Direct from Exactrail; looks like I'm not going to be buying anything new
from themŠ

Hello Brian,

The reports are correct and it is not a rumor or hoax.

As of May 1, 2012, ExactRail will no longer offer a dealer discount and will
discontinue our dealer network. Hobby stores may continue to purchase
ExactRail products from ExactRail.com at the standard consumer price.

Cost of production has increased considerably for ExactRail over the last
two years. We have absorbed most of these increases through our margins. As
we consider the sustainability of these trends, our conclusion is that the
best solution to serve the consumer is through a more direct model. By
serving our customers directly, we hope to be able to maintain lower prices.

Dealers will continue to receive a discount through the month of April.

Orders placed in April, including any advanced purchases, will still receive
the dealer discount.

Our decision to discontinue our dealer distribution network has come from
much deliberation. We appreciate the dealer¹s contribution to our industry;
we feel that this decision is necessary so that ExactRail may contribute
with them well into the future.

Best regards,

Dave Lotz
Regional Sales Representative
Phone (801) 822-3202

Thanks!
--

Brian P. Ehni

[Non-text portions of this message have been removed]

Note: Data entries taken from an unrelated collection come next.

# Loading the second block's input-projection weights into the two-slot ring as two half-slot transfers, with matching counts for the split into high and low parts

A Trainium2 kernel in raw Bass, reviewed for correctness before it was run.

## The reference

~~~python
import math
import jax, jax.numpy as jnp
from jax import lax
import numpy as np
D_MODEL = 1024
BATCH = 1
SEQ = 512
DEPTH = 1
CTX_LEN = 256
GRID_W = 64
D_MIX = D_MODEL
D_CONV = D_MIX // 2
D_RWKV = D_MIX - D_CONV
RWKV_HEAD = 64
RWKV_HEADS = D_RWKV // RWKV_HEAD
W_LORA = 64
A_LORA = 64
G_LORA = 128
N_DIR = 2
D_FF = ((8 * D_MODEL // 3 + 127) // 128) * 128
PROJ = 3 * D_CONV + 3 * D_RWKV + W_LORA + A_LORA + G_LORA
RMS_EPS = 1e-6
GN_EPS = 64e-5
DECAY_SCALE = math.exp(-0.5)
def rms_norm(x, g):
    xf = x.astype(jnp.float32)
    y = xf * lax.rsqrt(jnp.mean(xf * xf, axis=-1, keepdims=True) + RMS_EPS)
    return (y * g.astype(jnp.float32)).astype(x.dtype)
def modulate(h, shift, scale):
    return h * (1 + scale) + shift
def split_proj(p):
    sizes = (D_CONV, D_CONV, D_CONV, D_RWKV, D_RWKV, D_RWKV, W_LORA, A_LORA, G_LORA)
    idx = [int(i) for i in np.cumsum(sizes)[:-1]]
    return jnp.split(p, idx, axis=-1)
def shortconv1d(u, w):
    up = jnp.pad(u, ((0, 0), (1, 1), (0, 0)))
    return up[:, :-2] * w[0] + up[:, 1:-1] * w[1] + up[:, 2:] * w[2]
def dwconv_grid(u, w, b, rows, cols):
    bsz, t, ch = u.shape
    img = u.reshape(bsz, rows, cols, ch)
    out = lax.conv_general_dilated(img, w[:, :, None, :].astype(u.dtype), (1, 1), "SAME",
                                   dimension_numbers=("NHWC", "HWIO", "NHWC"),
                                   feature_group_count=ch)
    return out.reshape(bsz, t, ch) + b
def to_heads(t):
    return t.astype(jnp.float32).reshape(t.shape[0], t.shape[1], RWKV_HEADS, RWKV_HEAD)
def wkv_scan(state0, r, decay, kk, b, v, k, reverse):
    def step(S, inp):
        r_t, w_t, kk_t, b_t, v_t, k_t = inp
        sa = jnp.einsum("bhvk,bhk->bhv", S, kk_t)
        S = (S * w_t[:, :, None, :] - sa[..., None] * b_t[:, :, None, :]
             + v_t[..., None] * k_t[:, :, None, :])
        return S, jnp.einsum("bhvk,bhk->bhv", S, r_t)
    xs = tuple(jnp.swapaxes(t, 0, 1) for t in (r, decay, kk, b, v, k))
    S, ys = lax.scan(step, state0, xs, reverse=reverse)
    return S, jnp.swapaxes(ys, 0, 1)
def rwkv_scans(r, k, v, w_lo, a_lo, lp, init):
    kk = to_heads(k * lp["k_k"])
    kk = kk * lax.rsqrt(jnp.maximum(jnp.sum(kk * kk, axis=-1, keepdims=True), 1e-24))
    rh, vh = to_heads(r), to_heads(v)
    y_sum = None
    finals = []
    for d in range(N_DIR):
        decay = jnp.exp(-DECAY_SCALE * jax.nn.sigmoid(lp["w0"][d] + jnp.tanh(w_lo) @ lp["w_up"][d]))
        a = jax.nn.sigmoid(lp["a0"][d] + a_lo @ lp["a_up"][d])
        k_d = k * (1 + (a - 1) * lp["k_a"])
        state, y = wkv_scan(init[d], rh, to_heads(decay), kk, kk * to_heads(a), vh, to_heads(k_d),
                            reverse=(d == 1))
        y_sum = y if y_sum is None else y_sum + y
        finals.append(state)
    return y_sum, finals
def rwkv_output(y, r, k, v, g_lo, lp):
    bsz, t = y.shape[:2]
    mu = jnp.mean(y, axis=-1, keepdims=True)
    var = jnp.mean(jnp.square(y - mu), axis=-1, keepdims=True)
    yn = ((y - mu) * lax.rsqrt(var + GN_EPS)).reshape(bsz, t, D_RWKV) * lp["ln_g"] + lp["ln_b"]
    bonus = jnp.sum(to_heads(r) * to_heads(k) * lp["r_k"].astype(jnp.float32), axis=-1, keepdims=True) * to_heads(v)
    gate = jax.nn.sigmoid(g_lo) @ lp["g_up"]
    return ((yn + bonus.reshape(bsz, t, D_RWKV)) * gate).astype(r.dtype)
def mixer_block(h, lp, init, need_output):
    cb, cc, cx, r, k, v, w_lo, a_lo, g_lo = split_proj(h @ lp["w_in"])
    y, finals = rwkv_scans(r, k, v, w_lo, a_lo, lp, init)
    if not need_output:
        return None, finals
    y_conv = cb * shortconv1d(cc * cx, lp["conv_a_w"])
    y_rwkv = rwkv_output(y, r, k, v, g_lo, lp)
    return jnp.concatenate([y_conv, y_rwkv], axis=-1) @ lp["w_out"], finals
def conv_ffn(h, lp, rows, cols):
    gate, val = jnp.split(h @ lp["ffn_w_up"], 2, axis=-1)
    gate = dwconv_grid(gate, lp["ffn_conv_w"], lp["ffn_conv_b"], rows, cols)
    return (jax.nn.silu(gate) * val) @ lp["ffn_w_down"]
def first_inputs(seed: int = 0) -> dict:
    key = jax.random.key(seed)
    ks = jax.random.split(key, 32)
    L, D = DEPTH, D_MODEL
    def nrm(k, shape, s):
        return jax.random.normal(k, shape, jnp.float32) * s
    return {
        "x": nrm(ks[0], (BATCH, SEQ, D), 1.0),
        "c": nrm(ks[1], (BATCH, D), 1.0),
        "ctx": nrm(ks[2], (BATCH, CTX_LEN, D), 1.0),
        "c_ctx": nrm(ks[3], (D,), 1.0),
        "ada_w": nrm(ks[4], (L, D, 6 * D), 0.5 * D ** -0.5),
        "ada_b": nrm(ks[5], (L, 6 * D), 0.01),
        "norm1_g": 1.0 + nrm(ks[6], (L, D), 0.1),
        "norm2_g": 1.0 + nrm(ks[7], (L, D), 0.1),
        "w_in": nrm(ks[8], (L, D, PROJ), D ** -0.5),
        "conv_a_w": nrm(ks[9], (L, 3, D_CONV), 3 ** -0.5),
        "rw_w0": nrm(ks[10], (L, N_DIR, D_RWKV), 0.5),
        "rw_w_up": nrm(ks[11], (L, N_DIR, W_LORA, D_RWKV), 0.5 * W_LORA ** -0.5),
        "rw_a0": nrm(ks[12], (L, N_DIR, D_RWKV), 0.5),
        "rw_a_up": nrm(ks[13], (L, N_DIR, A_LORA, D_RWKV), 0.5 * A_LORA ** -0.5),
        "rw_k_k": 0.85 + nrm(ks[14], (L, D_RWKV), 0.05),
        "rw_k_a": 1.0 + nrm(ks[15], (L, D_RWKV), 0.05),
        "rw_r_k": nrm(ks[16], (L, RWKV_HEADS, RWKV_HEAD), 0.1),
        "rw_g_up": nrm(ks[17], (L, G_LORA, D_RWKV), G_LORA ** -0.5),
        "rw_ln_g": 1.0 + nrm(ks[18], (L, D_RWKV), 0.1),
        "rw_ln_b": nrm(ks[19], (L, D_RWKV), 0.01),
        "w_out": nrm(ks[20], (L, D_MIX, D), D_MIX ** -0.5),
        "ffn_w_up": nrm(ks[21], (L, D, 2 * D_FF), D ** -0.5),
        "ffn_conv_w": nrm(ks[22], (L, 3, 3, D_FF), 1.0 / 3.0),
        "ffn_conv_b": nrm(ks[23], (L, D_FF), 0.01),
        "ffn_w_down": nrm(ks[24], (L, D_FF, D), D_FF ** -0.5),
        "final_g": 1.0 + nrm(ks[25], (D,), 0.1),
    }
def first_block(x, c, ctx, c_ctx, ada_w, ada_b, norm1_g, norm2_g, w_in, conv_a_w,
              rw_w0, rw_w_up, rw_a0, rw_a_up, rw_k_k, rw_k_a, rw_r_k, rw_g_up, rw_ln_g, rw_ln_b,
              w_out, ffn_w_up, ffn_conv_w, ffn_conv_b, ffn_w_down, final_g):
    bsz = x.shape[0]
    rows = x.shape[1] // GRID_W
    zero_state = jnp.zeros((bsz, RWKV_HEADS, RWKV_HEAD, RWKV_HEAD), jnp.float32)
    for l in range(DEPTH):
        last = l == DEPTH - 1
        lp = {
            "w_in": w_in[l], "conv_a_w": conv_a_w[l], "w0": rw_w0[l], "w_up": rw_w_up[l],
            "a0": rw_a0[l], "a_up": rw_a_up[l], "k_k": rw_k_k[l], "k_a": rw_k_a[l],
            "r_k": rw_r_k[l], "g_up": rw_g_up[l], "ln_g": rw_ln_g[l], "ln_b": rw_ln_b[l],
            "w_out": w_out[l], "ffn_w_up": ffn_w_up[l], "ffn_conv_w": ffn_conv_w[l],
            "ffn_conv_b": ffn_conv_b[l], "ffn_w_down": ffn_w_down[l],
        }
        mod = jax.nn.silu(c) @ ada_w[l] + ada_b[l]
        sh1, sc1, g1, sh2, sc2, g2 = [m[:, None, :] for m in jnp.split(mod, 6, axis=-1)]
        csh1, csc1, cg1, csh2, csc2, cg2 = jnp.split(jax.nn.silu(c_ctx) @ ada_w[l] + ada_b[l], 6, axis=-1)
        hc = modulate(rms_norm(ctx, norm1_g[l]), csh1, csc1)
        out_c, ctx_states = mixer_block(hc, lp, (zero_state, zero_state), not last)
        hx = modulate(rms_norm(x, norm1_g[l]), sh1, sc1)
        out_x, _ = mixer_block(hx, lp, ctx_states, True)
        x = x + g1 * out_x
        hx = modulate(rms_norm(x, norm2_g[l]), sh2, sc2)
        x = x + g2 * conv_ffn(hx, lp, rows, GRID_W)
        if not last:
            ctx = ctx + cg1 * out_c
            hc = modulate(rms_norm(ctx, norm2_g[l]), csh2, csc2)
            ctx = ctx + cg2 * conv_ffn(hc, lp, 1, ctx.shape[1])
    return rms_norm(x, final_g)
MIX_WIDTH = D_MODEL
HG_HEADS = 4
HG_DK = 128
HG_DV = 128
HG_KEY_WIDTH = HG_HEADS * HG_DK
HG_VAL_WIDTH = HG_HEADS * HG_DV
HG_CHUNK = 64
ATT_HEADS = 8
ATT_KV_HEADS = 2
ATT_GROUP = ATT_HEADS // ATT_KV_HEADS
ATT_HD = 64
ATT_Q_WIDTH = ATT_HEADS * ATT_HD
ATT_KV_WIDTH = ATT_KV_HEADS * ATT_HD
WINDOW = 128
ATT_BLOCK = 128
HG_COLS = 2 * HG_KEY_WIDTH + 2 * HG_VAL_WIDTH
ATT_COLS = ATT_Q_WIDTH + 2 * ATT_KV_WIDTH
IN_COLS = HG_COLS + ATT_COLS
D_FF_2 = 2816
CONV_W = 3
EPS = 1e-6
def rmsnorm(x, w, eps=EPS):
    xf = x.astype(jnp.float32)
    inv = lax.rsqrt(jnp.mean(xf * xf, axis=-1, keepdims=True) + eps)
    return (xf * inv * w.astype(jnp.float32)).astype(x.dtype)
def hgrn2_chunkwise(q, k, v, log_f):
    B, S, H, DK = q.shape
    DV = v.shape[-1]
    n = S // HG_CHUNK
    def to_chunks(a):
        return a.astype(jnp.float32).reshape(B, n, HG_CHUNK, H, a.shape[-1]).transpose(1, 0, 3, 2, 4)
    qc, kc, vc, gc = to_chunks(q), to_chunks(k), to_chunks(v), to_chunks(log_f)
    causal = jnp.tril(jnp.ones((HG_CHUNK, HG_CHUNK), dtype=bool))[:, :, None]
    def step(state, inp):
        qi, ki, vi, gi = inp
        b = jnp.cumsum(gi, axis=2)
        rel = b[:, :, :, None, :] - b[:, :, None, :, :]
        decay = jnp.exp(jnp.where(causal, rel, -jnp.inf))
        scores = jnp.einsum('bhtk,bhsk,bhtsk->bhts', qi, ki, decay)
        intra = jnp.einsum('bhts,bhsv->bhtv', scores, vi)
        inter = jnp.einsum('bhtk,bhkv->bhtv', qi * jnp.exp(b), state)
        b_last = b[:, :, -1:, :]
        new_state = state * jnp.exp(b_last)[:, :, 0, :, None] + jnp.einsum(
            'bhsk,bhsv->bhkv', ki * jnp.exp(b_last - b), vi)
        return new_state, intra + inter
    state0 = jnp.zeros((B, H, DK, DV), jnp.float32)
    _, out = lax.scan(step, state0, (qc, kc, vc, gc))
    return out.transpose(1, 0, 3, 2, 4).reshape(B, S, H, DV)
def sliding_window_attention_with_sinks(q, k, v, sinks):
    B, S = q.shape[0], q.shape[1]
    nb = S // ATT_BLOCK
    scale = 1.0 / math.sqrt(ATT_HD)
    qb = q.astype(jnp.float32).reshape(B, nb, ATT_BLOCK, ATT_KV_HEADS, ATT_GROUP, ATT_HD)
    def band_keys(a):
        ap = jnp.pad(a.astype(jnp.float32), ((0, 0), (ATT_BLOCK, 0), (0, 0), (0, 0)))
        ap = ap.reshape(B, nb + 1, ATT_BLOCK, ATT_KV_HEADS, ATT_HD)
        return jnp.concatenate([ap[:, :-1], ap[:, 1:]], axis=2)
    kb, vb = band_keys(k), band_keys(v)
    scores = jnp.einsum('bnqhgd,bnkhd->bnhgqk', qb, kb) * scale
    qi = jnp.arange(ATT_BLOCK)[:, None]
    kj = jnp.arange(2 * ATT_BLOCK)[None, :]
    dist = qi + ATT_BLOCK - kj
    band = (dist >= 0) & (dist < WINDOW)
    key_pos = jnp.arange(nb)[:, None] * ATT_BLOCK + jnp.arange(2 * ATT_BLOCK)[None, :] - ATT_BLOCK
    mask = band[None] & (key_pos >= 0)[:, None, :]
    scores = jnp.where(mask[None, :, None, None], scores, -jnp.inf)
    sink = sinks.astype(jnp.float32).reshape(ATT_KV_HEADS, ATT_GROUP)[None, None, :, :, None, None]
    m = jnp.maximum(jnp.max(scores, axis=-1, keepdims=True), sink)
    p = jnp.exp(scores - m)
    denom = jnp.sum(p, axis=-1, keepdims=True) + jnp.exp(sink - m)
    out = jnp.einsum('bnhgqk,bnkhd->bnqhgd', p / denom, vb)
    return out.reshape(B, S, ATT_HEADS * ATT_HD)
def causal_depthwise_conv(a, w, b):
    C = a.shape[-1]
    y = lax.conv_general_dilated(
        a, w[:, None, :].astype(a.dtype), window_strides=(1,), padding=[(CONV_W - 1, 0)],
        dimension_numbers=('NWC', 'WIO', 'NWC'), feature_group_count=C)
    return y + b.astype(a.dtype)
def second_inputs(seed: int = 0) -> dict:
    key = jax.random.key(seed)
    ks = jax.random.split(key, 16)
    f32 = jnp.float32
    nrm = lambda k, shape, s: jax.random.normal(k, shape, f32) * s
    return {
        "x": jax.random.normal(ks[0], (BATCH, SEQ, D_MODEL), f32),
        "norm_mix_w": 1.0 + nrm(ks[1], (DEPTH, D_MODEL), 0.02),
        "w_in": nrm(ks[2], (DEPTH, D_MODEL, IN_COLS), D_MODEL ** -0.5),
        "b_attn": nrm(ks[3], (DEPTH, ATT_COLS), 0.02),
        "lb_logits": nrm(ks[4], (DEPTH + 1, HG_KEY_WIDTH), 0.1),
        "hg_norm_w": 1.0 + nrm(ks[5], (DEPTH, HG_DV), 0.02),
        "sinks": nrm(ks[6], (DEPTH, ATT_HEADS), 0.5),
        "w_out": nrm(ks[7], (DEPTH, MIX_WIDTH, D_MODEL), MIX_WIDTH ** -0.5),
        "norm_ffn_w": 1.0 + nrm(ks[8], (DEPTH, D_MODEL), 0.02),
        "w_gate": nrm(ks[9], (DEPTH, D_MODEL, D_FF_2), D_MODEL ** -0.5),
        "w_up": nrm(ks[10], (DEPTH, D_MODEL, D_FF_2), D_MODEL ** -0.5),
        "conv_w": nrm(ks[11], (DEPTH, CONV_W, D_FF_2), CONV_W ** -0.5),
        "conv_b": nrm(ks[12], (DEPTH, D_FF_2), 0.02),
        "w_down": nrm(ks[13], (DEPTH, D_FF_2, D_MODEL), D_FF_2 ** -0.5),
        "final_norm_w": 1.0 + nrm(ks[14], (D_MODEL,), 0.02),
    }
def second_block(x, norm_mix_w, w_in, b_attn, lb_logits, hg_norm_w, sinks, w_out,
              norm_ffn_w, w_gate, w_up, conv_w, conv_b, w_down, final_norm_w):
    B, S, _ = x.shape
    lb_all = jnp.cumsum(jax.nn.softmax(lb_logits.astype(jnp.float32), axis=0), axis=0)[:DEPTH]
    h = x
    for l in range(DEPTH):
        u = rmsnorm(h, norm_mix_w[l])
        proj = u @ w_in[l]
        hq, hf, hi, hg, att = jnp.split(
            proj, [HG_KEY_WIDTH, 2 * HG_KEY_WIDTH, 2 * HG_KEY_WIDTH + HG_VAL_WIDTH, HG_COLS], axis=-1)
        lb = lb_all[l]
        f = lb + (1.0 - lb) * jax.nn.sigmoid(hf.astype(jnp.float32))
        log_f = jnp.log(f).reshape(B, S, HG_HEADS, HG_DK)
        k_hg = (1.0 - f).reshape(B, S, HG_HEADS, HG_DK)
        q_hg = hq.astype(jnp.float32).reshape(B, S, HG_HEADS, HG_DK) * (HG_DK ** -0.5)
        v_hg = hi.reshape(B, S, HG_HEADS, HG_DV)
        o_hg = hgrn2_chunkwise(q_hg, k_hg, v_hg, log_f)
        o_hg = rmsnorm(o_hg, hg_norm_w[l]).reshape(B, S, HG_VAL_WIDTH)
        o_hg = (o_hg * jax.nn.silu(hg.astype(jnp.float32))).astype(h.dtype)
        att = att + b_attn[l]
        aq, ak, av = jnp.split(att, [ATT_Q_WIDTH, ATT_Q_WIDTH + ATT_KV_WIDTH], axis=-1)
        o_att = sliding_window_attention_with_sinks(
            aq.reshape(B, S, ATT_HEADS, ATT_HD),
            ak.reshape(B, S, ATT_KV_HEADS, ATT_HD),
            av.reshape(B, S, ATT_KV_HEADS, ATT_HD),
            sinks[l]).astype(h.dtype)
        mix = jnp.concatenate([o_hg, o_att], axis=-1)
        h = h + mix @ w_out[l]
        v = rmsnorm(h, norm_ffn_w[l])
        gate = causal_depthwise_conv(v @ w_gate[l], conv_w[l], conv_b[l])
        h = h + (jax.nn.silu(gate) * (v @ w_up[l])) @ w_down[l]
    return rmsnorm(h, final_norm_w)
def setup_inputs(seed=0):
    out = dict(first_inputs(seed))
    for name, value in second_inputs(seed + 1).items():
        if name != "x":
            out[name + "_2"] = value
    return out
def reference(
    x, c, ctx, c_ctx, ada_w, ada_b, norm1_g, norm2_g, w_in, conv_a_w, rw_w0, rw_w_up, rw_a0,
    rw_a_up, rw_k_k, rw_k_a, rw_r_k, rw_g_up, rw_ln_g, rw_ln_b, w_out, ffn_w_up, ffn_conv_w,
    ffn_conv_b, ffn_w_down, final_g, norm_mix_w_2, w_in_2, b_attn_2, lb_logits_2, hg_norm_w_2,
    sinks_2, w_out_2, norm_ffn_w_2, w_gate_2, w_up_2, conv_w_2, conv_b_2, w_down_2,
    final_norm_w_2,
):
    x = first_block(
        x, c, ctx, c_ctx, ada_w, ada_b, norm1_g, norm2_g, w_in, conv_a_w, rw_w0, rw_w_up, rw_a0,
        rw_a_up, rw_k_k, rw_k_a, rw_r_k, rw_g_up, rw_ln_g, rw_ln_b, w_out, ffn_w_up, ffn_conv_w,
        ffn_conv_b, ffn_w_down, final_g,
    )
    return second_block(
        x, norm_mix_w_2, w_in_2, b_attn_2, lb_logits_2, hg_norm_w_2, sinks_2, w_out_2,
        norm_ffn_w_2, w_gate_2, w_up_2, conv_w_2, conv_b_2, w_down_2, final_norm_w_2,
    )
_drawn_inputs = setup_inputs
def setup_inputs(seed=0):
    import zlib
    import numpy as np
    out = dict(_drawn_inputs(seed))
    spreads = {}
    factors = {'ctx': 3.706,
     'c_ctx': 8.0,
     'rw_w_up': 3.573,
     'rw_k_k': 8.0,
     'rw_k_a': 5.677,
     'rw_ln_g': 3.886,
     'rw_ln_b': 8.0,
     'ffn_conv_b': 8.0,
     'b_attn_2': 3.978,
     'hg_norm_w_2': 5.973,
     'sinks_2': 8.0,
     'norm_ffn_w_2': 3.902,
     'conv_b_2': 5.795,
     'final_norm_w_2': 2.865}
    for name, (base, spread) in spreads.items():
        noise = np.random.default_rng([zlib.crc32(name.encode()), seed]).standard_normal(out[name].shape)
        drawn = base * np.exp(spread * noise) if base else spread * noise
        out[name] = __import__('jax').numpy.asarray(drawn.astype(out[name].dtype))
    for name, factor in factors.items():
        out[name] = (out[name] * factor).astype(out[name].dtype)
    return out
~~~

[Non-text portions of this message have been removed]


Re: Exactrail

Charles Hladik
 

Seems to me it is still "a storefront". Willing to bet the shelves aren't
the "warehouse" type from Sam's but the same as at Doug's. The folks
probably got a good deal on rent/lease and an easy to get to location without
parking hassles.
Chuck Hladik
with NO LHS

In a message dated 4/3/2012 3:15:19 P.M. Eastern Daylight Time,
stevelucas3@yahoo.ca writes:




I'm lucky to be near a good LHS in London, Ontario about fifteen miles
away. Still literally a storefront, Doug's Trains has an excellent selection
of model rail stuff.

But a major model rail store closer to Toronto, Credit Valley Ry. Co.,
moved from a "storefront" to a light industrial/warehouse district near an
exit on major Ontario highway 401 about twenty miles west of Toronto.
(Walmart's Canadian warehouse is down the road.)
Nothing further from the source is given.